Everyone knows that ice cream cones are standard fare in the summertime, but rivaling cones in popularity is the frozen pop. The icy delicious treat-on-a-stick is no longer relegated to orange and raspberry flavors; in the time of artisan pops, anything is possible.
Jon Mills started Lunapops as a family business that sold artisan pops in two stores in Surf City and Wilmington. But as the popularity of the pops grew, he decided to switch to producing boxes of pops intended for grocery store shelves. He moved production to right here in Orange County, at the Piedmont Food and Ag Processing Center (PFAP), a facility that made his business possible by providing shared equipment he could not have afforded on his own.
Jon’s team of pop makers does everything in small batches, by hand, from blending ingredients to filling molds, chilling them in an immersion bath, removing racks frozen pops, and sealing pops in wrappers and boxes.
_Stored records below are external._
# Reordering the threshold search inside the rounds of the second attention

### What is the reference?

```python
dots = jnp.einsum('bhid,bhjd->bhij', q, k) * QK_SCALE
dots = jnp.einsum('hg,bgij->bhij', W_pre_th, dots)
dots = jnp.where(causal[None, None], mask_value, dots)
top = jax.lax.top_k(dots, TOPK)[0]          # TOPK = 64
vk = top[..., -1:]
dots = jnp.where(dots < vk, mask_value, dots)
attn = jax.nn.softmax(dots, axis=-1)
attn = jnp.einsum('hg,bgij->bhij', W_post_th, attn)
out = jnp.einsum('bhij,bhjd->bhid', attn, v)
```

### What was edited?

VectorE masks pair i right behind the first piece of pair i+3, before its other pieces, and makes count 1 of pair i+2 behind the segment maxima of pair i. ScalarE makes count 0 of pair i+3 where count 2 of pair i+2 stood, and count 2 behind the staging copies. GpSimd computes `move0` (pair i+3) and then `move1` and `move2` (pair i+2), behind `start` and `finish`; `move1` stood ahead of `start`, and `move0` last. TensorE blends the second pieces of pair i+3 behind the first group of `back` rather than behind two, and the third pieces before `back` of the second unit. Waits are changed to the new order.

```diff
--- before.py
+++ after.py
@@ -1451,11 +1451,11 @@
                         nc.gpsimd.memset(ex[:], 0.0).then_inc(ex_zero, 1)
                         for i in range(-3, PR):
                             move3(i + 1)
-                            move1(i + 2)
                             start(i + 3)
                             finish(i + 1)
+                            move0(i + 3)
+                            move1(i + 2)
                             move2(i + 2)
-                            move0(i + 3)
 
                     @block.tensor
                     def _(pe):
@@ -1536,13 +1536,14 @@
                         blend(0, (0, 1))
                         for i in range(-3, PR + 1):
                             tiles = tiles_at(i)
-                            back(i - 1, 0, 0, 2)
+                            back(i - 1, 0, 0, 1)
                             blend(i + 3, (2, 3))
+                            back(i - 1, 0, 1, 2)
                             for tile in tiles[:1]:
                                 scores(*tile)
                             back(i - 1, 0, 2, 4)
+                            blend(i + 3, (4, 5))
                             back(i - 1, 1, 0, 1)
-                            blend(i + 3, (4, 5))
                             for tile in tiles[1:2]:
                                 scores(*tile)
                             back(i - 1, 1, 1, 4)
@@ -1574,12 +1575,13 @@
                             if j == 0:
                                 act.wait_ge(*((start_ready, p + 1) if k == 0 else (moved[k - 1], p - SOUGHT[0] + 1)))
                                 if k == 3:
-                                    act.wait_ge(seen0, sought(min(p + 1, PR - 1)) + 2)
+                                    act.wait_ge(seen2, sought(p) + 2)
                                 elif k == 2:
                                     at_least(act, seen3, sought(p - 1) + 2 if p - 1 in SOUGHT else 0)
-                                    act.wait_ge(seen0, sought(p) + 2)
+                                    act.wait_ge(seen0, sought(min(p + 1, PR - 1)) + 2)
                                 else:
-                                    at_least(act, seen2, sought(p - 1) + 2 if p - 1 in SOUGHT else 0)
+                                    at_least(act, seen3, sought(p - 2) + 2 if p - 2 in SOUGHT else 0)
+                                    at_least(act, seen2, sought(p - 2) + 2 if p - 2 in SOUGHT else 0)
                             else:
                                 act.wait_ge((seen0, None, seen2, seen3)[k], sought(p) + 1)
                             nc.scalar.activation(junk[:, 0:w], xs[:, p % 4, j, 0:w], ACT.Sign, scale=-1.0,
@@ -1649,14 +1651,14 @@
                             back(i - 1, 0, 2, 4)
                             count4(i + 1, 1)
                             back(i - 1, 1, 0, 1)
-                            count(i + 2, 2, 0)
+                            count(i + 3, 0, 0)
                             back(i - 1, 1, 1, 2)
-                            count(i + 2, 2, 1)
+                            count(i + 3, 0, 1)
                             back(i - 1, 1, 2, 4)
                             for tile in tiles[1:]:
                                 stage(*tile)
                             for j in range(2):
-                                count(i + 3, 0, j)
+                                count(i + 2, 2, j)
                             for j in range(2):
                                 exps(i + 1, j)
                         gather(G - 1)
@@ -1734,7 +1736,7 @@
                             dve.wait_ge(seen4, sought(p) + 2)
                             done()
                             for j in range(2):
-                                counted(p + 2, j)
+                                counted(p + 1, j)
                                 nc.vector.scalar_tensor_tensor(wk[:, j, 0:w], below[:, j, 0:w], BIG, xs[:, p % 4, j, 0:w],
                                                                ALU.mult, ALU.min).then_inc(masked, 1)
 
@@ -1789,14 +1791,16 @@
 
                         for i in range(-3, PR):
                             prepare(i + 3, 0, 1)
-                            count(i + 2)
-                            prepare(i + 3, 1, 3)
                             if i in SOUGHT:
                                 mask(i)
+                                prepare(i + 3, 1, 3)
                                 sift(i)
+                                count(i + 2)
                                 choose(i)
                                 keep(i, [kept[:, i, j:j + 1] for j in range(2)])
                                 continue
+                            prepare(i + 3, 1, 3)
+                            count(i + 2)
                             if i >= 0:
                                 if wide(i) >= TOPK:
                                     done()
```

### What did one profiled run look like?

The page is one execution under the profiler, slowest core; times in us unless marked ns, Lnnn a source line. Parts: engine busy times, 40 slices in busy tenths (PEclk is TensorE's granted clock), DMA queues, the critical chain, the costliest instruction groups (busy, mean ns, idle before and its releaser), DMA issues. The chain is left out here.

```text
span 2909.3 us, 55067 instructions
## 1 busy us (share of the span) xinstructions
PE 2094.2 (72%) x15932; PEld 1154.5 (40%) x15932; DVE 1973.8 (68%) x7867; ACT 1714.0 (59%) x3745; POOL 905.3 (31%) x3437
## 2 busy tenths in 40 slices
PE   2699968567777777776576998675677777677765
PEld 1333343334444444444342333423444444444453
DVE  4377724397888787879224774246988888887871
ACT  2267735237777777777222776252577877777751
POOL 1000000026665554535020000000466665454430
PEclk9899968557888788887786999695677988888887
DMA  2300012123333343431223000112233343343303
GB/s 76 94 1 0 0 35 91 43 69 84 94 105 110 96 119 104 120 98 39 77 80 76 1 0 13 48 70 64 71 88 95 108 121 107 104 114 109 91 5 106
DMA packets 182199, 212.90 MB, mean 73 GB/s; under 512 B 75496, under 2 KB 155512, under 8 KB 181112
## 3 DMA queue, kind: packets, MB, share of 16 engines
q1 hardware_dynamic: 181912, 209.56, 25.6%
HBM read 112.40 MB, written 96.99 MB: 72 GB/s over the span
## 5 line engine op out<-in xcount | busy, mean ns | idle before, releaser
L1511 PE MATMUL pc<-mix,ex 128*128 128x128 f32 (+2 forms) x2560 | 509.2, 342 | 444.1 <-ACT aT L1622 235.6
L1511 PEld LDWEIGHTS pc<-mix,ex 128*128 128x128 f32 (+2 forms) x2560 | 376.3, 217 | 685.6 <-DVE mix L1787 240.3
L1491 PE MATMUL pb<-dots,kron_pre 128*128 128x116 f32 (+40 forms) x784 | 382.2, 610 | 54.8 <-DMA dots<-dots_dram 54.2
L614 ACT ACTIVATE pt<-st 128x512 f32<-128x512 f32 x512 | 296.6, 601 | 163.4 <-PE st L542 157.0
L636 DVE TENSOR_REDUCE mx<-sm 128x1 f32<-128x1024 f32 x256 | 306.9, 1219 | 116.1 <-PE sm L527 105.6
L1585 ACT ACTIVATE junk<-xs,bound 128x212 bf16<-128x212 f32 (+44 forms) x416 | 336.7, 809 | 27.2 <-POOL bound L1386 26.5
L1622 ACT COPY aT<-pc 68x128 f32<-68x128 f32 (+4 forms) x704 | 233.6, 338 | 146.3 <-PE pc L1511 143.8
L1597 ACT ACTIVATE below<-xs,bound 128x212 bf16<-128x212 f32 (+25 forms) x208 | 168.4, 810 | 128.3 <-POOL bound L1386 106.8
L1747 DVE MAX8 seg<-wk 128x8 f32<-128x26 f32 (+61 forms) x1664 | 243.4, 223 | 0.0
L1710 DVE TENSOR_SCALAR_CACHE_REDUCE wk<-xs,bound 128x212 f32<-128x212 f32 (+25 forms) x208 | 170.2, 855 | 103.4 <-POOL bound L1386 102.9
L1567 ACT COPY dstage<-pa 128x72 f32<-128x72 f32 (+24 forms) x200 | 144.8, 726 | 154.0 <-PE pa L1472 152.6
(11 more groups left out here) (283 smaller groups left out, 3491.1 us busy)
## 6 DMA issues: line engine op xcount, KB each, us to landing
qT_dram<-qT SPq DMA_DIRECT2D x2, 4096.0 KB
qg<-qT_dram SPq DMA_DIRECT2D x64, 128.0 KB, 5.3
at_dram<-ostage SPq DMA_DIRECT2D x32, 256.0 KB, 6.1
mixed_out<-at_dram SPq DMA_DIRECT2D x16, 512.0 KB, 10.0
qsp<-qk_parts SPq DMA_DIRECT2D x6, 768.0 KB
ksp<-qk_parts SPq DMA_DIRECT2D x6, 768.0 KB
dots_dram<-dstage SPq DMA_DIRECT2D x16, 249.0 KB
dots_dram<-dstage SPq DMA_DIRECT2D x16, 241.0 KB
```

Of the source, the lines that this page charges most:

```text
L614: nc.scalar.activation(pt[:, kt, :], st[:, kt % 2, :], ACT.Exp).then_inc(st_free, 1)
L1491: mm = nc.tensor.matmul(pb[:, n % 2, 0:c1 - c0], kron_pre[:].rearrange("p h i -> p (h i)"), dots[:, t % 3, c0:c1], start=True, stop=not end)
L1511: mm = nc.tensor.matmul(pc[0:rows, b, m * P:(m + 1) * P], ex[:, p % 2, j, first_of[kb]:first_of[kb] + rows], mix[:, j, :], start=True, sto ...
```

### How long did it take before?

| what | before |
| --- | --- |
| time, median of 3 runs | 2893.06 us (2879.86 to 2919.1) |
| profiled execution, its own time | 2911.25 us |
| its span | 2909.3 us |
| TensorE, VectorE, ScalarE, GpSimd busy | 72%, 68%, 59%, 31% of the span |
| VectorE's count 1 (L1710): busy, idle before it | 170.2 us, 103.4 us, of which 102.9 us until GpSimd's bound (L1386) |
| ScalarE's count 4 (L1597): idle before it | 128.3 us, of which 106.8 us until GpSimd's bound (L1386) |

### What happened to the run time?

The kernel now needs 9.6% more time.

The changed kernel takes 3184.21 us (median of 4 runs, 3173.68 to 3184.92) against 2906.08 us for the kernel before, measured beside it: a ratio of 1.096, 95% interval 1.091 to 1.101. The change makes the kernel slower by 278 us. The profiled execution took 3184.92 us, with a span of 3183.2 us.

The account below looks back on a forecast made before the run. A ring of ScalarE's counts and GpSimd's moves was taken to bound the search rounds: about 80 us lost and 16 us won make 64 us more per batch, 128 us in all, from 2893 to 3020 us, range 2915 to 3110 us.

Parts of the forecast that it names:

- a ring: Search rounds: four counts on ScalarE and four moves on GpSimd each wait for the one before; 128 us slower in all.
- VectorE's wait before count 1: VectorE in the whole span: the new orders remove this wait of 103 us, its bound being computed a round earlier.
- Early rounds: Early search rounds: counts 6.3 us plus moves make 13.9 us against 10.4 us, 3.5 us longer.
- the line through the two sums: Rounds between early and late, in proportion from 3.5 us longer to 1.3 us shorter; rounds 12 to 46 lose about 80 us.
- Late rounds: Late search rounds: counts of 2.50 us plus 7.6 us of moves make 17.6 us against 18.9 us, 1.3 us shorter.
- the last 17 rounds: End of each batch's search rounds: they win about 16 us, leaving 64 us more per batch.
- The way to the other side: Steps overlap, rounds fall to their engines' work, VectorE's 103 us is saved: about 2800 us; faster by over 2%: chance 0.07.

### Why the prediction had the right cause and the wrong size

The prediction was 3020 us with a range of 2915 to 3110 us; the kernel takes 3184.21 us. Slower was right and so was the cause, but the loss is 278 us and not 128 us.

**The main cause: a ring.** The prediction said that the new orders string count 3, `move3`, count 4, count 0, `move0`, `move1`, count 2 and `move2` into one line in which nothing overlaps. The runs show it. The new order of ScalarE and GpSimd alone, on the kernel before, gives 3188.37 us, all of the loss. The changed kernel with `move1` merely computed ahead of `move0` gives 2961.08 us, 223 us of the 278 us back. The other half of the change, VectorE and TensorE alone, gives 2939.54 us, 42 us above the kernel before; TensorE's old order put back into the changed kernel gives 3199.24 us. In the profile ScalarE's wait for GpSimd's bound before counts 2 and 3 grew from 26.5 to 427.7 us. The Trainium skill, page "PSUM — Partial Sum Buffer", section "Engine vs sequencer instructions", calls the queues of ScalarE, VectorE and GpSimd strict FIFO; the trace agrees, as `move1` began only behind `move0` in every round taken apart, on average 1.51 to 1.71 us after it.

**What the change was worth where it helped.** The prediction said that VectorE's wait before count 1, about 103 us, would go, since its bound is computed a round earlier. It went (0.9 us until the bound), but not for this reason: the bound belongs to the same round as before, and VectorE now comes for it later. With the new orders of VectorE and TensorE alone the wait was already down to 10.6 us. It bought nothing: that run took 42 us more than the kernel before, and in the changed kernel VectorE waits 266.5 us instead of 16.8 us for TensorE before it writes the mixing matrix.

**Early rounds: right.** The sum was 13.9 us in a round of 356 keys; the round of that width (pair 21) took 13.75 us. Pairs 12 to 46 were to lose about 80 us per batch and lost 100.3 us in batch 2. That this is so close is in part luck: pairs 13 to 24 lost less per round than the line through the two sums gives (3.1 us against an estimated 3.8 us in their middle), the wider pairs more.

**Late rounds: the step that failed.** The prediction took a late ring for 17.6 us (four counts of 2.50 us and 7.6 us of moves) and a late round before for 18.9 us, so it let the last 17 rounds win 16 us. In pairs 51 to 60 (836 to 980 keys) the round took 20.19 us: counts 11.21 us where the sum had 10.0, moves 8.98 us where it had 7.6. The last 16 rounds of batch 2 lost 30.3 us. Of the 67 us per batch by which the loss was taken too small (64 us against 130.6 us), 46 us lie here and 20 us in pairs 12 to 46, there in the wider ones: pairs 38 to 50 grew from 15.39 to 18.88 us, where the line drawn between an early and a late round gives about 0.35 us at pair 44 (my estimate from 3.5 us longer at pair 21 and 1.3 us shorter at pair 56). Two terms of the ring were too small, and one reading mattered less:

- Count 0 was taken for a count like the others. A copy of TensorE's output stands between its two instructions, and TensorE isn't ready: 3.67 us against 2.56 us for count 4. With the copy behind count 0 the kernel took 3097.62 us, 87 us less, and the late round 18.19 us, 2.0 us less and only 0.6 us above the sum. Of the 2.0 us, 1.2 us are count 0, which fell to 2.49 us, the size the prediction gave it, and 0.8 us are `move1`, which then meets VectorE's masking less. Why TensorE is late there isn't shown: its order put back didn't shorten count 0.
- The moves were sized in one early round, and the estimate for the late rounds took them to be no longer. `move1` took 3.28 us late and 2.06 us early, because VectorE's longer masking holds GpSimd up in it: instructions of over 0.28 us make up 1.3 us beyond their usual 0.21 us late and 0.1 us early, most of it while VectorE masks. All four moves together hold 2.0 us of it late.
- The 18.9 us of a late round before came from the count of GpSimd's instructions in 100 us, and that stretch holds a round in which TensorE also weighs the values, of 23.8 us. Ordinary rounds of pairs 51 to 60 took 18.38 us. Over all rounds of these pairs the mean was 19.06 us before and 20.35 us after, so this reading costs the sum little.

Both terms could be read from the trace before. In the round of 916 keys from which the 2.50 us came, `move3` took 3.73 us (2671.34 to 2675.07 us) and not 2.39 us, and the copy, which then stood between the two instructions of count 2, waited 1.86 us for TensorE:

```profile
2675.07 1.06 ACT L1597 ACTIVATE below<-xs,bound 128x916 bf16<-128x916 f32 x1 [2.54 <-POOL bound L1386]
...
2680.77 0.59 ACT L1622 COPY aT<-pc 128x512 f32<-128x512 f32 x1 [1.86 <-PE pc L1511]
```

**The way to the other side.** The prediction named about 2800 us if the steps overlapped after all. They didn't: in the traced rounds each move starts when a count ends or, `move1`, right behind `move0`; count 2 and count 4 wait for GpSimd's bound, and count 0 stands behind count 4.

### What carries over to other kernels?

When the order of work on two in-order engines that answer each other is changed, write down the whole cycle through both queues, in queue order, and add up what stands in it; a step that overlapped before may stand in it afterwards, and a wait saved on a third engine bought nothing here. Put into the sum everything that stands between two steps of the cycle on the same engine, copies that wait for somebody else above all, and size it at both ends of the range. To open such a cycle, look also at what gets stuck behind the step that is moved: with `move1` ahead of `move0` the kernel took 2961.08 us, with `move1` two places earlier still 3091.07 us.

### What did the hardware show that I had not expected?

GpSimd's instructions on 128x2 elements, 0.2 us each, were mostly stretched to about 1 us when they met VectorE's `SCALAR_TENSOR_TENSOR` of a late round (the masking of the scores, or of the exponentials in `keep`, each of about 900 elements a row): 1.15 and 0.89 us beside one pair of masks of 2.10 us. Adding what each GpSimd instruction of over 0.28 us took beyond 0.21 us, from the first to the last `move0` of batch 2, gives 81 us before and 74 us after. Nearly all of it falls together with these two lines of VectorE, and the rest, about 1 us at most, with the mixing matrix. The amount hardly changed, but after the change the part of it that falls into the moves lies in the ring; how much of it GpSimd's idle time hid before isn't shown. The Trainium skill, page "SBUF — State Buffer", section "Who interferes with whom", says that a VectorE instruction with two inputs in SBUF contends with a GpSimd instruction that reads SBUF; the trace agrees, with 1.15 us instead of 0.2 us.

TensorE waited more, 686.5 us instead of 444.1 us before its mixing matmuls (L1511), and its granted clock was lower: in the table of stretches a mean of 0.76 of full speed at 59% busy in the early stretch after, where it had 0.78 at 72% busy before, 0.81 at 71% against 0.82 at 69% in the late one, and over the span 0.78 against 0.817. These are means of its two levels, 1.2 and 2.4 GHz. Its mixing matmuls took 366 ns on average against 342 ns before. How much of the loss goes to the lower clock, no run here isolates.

What the team does in six weeks would only take eight hours in a mainstream factory. “It’s important for us, we think, to make things by hand: to taste, to check, to see how things are,” says Jon. “It’s the human touch, it’s very different in artisan pops…. It doesn’t make sense to do things in big ways and call it ‘artisan-style.’ You need to touch it, you need to feel it. It’s love, to make your product.”
On Friday Flavor Days, a group meets to develop new pops, working with a weekly theme (like “lemonade pops”). Jon wants flavors people love; he’d rather have a flavor score a few 10’s, showing that some people love it, than score a slew of above-average 7’s or 8’s. Each pop that Lunapops makes is special; the Cookies and Cream pop has a whole cookie frozen into it. Other favorites are Raspberry Chocolate Chip and Sea Salt Caramel. His favorite? Whichever pop is in his hand at the moment. “I’ve got the best job in the world. I have three or four pops a day!”